“不。”盧君見的聲音有絲啞,他鎮定地道,“……腰痠。”
“啊。”牛大忙道,“我幫你揉揉。”
盧君見不吭聲。
牛大果真幫忙按摩。
房間裡的空氣靜得有絲詭異。
盧君見連呼吸都放低了。但是牛大真的只是在幫他揉腰而已。
盧君見埋著頭,咬唇:“自己什麼時候變得這麼慾求不滿了?”
倏爾,盧君見揮開牛大,坐了起來,他額頭上有汗,臉發紅,領子有點散開,但是神情懊惱,他站了起來說:“我還是看看吧。”
“不是說不用看嗎?”
“我現在決定要看了。”盧君見大聲說。
牛大有些茫然,看賬冊什麼的,他一點幫不上兒子了。
盧君見瞥了他一眼,道:“房間裡太悶了,你把門和窗戶都開啟,然後出去找別人玩吧,別在這裡打擾我。
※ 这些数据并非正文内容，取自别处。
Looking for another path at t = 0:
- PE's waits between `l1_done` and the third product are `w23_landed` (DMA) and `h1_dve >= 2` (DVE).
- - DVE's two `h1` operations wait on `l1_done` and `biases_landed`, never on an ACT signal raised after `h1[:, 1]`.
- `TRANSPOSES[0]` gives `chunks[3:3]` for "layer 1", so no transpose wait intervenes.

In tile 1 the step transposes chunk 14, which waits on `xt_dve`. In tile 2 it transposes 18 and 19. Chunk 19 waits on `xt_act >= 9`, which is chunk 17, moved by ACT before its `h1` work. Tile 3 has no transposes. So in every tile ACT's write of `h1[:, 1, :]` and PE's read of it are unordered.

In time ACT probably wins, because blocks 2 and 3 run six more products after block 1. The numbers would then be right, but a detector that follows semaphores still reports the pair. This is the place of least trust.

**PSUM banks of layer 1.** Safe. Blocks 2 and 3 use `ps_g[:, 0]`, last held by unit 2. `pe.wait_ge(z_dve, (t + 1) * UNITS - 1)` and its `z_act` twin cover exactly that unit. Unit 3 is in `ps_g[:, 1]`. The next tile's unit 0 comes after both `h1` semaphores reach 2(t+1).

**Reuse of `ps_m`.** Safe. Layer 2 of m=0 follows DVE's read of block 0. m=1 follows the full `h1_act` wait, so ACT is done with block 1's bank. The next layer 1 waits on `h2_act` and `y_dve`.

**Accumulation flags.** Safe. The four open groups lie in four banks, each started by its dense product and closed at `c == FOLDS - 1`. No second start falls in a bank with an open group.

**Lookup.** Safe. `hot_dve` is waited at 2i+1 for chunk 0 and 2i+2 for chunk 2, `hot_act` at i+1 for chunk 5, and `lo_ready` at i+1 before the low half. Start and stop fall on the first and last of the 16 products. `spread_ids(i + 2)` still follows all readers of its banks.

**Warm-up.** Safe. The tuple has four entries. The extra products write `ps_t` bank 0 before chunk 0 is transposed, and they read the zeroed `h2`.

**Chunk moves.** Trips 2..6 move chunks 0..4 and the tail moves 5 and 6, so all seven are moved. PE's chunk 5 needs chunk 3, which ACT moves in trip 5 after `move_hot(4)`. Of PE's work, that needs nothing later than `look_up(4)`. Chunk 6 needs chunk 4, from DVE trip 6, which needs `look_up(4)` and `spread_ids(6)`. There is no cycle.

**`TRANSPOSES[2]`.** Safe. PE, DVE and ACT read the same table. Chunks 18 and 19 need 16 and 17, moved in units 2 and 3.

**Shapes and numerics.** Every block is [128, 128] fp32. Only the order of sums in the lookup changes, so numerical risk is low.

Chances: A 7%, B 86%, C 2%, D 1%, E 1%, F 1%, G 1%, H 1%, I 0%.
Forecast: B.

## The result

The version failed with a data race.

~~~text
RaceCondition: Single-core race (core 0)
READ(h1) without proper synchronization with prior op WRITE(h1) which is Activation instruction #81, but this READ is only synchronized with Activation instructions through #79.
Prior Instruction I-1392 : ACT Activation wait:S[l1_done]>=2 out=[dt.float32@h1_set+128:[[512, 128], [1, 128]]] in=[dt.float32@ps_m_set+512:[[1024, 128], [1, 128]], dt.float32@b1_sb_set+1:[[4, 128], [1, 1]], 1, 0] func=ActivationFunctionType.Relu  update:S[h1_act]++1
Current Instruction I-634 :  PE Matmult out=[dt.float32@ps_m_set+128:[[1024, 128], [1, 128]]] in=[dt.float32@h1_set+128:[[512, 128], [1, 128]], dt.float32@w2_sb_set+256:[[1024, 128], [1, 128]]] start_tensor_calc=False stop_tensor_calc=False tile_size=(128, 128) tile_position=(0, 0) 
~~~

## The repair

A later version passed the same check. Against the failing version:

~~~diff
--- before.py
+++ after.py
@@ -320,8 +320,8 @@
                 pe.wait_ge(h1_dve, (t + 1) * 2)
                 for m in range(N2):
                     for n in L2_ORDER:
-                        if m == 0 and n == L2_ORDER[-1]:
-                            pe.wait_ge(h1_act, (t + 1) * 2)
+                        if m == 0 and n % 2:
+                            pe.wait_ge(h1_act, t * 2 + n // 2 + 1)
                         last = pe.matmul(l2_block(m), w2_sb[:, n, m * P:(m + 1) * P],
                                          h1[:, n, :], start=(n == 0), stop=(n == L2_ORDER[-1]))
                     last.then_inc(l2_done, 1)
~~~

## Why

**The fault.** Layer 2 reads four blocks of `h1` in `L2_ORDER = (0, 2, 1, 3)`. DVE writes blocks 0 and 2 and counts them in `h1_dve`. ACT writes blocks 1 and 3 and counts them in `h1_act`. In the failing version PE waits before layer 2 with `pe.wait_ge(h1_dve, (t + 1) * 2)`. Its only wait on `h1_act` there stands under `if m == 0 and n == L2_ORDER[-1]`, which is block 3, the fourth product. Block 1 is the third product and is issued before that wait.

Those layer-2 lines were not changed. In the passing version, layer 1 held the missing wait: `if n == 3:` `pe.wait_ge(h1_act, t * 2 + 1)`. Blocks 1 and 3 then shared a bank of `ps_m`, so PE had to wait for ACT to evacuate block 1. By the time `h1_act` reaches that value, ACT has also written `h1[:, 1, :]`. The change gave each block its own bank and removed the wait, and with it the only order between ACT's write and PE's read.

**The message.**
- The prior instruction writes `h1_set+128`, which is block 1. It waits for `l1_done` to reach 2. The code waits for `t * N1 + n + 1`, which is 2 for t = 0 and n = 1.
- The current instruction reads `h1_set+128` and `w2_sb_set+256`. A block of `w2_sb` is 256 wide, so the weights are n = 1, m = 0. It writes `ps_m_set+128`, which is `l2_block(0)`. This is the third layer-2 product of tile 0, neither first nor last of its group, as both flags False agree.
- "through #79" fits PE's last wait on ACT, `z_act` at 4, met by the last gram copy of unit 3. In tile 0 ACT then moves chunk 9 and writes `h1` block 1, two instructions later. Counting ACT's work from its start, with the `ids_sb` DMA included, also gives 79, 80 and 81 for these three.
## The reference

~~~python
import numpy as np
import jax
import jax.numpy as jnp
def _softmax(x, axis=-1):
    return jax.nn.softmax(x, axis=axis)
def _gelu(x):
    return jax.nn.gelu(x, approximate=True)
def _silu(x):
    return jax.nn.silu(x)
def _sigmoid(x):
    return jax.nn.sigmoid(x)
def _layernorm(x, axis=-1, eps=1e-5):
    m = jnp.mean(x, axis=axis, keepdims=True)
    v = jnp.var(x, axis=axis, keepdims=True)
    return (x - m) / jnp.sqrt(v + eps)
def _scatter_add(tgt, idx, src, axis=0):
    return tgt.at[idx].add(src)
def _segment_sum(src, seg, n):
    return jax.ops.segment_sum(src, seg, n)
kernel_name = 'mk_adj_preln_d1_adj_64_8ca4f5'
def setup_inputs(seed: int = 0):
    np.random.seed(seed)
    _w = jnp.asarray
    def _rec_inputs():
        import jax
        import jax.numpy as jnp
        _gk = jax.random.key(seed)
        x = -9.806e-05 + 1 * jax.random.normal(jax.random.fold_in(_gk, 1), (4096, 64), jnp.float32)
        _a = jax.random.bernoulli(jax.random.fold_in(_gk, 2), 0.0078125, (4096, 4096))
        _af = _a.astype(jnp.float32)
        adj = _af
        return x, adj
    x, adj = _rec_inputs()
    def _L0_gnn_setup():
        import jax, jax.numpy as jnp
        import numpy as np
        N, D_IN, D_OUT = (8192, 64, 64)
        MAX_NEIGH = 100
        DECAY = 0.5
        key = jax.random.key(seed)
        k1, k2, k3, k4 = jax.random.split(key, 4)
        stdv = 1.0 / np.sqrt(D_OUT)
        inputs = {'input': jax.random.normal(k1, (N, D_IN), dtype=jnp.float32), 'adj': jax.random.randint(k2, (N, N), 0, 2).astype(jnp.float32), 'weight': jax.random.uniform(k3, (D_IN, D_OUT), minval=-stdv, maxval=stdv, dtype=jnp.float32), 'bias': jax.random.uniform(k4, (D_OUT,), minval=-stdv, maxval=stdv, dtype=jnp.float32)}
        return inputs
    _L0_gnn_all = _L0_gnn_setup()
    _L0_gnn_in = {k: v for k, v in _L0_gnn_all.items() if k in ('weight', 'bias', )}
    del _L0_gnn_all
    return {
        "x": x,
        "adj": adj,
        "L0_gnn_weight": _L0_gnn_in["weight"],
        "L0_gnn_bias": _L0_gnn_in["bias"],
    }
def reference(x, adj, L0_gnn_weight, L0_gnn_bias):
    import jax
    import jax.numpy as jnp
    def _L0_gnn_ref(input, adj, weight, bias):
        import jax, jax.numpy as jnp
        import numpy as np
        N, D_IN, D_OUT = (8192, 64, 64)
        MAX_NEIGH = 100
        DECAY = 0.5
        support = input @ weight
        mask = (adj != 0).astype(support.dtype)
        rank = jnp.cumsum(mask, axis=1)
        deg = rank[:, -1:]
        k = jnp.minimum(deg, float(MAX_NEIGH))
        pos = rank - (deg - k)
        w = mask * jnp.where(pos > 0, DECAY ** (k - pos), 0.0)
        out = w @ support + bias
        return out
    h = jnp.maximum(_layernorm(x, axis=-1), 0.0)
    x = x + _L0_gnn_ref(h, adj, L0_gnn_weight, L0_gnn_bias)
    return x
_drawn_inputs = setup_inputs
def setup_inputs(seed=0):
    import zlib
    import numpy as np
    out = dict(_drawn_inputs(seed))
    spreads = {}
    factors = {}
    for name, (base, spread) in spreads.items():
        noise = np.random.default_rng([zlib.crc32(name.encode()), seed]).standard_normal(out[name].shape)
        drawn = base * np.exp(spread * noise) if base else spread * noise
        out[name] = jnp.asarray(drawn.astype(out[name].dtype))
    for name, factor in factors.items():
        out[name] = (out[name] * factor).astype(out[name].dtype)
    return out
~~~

你在這裡看著我,我怎麼看賬冊?”
“啊,好。”牛大很聽話。
天底下見兒女要用功的父母都很聽話,會自動清場消失的。
“木頭,劈死自己好了。”盧君見嘀咕一聲,又灌了杯水,這才拿起賬冊,分神看起來。自己先理一份出來也沒什麼,不過多花時間而已。
那邊,勤勞的牛大很快跟大家打成了一片。
群眾們都愛英雄。他的威名早已遠播。盧家裡裡外外都知道有這麼個能雙手舉千斤的人,何況這個人現在成了大公子的近隨。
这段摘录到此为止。